== PROVIDED ENTRIES
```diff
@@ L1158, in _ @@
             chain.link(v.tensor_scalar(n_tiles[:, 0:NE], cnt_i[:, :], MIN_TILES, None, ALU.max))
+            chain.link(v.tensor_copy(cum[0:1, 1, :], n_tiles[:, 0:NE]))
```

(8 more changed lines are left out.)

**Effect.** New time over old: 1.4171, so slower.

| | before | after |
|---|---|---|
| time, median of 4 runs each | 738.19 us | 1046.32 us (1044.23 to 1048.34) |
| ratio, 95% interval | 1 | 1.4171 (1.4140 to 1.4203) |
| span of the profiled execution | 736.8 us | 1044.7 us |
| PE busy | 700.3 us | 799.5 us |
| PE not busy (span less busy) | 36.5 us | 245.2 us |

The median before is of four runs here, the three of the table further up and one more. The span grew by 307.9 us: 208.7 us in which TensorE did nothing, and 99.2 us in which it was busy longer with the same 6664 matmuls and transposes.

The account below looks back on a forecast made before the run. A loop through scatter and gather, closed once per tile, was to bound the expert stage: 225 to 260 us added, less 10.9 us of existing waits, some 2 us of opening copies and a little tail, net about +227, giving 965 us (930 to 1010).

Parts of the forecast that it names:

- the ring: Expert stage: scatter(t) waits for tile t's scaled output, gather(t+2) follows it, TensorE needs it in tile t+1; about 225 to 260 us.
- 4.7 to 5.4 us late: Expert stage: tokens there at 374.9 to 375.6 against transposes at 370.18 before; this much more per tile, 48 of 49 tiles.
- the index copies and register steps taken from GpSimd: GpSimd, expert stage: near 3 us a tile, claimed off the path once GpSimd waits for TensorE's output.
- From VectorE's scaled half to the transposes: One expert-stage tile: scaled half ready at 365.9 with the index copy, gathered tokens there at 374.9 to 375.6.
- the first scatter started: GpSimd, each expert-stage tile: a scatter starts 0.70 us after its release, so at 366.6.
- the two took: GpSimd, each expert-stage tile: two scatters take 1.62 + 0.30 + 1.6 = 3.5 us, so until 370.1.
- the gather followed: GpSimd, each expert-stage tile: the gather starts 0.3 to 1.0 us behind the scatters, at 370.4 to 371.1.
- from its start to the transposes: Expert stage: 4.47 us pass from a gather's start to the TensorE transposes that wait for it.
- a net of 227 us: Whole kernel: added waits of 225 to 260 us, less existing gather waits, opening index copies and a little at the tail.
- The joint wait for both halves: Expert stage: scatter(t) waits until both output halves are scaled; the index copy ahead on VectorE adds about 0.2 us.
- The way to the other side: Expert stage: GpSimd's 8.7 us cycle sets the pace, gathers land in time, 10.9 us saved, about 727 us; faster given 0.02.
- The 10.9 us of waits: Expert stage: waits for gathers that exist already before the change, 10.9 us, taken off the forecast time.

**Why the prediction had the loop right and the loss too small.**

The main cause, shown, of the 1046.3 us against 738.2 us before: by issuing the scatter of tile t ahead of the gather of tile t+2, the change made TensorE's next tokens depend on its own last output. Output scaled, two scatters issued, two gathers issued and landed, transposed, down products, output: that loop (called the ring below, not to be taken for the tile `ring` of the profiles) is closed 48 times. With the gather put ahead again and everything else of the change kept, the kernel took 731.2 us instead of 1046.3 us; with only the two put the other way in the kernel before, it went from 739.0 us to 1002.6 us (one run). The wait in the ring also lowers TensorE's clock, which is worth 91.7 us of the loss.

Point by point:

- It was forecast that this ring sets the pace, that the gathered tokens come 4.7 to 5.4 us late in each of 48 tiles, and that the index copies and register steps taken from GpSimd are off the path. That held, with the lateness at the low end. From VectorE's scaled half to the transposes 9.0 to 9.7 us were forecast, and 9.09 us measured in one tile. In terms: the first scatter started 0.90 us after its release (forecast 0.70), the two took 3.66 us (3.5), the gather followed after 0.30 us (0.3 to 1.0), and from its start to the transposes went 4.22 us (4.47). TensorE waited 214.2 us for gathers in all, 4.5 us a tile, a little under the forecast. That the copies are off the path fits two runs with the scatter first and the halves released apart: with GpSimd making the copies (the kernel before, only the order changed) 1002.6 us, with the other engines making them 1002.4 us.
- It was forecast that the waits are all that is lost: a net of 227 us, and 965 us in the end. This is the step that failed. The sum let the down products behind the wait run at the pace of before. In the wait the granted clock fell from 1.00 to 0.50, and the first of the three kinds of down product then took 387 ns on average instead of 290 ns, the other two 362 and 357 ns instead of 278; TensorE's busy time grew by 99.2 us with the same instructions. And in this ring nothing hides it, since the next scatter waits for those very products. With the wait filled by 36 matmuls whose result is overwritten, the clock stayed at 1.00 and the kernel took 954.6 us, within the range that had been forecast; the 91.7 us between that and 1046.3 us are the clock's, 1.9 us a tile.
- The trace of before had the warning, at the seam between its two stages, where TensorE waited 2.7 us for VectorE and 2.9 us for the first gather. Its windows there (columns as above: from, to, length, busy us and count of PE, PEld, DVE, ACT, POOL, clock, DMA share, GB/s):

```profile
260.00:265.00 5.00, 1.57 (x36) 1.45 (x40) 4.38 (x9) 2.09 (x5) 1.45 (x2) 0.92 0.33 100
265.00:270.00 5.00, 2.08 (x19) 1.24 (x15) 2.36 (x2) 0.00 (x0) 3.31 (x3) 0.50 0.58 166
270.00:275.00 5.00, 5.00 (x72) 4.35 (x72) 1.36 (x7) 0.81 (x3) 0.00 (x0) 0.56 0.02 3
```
====
== PROVIDED ENTRIES
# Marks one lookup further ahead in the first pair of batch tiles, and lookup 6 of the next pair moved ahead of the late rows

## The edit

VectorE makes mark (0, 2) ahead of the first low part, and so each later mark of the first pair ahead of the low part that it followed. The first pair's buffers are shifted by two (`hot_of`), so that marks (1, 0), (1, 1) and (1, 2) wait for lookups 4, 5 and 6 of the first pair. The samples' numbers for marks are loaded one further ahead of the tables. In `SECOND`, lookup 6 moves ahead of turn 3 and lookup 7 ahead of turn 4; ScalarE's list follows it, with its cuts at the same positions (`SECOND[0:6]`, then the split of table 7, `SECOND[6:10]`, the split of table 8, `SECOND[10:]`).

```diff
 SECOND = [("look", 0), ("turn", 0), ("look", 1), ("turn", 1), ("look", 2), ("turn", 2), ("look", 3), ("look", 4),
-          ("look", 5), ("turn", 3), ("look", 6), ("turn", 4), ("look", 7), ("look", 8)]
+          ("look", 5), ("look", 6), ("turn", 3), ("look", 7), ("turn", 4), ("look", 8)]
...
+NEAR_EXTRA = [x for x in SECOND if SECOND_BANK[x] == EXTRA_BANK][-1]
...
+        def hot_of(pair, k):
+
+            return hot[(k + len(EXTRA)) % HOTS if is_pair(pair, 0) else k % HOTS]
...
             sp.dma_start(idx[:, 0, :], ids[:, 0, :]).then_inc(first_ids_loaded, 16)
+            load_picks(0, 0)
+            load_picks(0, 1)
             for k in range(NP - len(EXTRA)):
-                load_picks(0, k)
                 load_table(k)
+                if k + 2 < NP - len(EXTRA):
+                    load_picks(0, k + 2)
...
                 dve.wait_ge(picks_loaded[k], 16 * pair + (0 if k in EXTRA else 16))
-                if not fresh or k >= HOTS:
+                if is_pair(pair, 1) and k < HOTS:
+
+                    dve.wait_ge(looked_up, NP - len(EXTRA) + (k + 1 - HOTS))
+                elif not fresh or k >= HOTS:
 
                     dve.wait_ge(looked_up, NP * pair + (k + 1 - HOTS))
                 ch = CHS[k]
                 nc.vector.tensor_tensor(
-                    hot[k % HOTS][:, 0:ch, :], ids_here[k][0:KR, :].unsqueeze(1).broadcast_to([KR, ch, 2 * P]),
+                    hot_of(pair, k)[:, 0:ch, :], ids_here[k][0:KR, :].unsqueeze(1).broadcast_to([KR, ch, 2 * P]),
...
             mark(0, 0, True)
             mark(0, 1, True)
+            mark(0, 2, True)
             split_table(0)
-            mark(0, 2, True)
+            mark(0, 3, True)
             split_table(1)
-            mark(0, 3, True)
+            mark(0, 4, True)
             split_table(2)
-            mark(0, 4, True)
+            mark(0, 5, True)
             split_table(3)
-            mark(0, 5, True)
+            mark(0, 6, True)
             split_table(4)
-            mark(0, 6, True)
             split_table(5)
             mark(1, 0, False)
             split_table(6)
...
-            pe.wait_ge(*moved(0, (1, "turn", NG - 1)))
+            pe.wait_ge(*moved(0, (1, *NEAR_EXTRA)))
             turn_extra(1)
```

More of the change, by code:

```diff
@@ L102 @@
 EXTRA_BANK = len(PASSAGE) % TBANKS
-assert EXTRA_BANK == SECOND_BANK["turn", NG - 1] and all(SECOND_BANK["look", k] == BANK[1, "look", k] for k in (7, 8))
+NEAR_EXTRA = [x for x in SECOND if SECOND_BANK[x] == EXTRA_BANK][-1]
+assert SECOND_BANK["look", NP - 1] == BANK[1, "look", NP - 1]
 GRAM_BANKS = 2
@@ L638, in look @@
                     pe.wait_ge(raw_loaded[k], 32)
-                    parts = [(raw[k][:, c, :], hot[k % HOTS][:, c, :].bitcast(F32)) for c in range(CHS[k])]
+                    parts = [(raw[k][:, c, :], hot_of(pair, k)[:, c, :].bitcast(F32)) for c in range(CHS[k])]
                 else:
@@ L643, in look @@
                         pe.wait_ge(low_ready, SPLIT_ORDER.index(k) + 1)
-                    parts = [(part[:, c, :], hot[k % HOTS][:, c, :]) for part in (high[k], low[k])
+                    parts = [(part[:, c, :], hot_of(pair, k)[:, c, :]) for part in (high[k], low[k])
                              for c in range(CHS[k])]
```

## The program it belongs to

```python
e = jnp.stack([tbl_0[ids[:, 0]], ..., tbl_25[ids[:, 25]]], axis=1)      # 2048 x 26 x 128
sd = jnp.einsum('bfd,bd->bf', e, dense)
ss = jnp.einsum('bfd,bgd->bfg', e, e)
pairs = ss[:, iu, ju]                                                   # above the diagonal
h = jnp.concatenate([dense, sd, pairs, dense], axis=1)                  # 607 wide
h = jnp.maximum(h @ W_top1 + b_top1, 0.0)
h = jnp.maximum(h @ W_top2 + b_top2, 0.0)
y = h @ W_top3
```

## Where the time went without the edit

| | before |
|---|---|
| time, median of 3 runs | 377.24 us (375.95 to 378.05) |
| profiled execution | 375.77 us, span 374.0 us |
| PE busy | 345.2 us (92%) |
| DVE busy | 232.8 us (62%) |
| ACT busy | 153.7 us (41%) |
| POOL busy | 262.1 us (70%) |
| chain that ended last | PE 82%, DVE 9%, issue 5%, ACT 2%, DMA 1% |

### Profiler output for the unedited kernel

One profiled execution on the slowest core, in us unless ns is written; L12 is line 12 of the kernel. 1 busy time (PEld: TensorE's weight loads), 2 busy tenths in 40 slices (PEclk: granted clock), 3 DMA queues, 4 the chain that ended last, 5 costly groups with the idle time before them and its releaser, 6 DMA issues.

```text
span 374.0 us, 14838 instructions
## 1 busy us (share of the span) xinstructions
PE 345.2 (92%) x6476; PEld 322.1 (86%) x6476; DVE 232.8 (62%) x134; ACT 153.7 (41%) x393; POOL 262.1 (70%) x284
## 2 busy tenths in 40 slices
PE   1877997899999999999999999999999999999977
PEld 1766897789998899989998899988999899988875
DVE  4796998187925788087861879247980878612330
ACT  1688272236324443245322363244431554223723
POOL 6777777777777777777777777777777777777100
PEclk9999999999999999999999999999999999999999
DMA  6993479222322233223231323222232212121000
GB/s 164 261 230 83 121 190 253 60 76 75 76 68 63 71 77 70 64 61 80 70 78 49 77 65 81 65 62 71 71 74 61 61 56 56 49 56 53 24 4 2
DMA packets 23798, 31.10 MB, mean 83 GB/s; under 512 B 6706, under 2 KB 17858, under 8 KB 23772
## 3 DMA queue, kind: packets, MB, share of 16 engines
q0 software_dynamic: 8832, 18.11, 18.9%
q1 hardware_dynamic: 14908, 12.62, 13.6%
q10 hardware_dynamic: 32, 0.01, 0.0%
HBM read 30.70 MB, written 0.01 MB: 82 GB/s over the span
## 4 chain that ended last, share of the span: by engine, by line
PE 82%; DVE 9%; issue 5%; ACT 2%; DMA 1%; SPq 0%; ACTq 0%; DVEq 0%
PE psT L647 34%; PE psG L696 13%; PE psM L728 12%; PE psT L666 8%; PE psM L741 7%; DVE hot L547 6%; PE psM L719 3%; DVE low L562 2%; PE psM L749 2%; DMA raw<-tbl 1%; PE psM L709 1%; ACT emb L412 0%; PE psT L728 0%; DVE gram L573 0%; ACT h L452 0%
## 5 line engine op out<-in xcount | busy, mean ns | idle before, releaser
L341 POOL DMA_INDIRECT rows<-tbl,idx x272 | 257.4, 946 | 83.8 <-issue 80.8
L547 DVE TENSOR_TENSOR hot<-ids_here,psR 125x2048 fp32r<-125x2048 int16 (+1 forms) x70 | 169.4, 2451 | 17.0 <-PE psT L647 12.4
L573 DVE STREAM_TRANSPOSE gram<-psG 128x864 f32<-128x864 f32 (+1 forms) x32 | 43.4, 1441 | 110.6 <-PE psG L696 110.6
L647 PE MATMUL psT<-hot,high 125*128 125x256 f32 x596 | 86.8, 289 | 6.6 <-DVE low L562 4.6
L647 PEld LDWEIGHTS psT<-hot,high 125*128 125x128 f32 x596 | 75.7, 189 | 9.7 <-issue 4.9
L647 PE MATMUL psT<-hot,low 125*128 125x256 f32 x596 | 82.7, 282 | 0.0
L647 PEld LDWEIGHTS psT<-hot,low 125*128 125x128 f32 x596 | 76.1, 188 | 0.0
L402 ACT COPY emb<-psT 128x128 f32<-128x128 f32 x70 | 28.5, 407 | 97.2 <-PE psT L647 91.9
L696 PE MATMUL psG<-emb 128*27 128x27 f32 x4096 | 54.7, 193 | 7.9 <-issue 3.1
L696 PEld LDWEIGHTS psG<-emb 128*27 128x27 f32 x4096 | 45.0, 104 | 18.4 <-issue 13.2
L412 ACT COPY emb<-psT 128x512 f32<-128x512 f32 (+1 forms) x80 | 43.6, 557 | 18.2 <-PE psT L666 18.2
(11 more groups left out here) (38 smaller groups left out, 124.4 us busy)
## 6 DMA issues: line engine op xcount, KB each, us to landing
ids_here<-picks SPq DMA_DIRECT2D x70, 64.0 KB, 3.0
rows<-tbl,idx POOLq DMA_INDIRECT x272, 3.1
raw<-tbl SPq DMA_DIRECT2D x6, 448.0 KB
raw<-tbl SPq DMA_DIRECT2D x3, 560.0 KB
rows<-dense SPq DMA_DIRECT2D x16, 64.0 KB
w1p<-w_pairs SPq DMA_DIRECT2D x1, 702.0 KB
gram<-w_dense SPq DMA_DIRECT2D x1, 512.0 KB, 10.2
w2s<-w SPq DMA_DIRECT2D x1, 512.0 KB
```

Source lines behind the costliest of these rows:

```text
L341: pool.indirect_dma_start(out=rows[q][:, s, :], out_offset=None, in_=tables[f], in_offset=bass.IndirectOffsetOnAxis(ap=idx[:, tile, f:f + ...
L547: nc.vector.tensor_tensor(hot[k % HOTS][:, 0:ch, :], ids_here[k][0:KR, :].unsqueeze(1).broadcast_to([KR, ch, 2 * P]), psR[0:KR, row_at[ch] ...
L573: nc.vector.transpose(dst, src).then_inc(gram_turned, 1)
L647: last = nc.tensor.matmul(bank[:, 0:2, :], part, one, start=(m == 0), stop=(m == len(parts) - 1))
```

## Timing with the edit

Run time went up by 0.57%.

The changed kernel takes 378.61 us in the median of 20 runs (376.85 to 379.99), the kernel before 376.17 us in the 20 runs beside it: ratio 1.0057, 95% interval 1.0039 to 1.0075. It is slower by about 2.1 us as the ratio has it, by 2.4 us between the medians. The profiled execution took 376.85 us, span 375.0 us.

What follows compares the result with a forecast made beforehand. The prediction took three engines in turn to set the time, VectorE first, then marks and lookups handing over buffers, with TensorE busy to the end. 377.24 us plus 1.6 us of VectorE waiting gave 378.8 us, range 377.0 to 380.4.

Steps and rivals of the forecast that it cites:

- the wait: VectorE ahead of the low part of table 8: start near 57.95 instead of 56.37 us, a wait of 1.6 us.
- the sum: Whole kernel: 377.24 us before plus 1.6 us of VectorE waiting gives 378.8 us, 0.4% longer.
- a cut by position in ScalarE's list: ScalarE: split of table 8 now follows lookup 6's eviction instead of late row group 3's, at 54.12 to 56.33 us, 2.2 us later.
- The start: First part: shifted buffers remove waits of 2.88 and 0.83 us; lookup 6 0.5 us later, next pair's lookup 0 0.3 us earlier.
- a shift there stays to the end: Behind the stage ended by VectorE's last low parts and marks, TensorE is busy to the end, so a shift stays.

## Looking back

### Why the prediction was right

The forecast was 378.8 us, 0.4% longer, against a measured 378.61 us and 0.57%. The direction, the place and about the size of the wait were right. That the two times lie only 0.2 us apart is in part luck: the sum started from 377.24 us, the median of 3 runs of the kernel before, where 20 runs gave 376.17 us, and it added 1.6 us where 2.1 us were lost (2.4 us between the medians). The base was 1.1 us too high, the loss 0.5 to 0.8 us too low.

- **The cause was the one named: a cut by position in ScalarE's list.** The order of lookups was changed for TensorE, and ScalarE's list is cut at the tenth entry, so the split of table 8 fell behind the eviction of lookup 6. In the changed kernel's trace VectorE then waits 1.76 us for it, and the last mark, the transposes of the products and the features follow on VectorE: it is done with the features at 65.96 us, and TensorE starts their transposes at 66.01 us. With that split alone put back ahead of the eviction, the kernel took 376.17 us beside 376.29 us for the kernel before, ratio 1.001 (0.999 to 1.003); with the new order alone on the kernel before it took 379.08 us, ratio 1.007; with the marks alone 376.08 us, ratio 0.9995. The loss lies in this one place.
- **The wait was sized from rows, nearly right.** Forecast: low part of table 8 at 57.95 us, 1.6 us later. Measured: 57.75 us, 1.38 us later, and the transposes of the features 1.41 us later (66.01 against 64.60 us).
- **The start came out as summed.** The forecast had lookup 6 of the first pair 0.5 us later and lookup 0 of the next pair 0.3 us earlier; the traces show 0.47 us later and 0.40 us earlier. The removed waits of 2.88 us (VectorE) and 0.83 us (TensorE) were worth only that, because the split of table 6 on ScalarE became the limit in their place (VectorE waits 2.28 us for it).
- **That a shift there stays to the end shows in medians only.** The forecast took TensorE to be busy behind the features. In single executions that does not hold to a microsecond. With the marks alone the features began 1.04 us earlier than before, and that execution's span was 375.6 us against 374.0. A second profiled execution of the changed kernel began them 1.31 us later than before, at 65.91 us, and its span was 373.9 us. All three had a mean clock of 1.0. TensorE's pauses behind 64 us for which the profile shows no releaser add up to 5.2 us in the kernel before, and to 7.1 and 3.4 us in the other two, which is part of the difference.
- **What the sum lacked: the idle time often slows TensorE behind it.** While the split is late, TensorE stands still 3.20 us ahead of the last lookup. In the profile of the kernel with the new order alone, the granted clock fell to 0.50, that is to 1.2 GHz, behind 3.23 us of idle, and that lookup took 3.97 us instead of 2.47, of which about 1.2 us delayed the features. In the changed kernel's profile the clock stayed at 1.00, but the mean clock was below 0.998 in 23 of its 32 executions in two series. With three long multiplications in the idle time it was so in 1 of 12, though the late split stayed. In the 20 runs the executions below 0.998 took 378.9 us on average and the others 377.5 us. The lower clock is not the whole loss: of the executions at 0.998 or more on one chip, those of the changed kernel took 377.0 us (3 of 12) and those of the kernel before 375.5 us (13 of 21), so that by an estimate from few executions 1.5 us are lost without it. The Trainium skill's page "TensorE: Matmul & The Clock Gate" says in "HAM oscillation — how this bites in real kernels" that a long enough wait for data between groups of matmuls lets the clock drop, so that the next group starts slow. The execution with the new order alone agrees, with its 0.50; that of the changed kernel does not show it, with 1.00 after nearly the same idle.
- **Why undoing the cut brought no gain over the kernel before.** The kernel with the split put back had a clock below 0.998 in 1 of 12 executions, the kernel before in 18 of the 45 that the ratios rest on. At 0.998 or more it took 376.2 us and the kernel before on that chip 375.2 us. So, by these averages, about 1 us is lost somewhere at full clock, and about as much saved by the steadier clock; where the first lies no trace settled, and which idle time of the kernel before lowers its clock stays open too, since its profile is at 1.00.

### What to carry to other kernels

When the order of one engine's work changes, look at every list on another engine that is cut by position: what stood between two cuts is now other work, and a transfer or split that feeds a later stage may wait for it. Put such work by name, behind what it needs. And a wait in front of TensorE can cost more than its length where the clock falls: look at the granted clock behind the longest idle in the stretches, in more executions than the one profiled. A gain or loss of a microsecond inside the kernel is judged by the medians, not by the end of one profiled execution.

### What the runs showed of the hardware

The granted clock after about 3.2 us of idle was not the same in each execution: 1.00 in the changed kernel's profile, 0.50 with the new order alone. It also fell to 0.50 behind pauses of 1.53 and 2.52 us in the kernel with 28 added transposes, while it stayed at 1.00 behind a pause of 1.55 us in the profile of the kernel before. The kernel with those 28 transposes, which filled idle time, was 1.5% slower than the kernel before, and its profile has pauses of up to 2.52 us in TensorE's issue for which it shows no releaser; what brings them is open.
====
REQUIRED ACTION:
Each line of the entries where the string "little" occurs should be shown.

ANSWER FOR THIS EXERCISE:
The account below looks back on a forecast made before the run. A loop through scatter and gather, closed once per tile, was to bound the expert stage: 225 to 260 us added, less 10.9 us of existing waits, some 2 us of opening copies and a little tail, net about +227, giving 965 us (930 to 1010).
- a net of 227 us: Whole kernel: added waits of 225 to 260 us, less existing gather waits, opening index copies and a little at the tail.
- It was forecast that this ring sets the pace, that the gathered tokens come 4.7 to 5.4 us late in each of 48 tiles, and that the index copies and register steps taken from GpSimd are off the path. That held, with the lateness at the low end. From VectorE's scaled half to the transposes 9.0 to 9.7 us were forecast, and 9.09 us measured in one tile. In terms: the first scatter started 0.90 us after its release (forecast 0.70), the two took 3.66 us (3.5), the gather followed after 0.30 us (0.3 to 1.0), and from its start to the transposes went 4.22 us (4.47). TensorE waited 214.2 us for gathers in all, 4.5 us a tile, a little under the forecast. That the copies are off the path fits two runs with the scatter first and the halves released apart: with GpSimd making the copies (the kernel before, only the order changed) 1002.6 us, with the other engines making them 1002.4 us.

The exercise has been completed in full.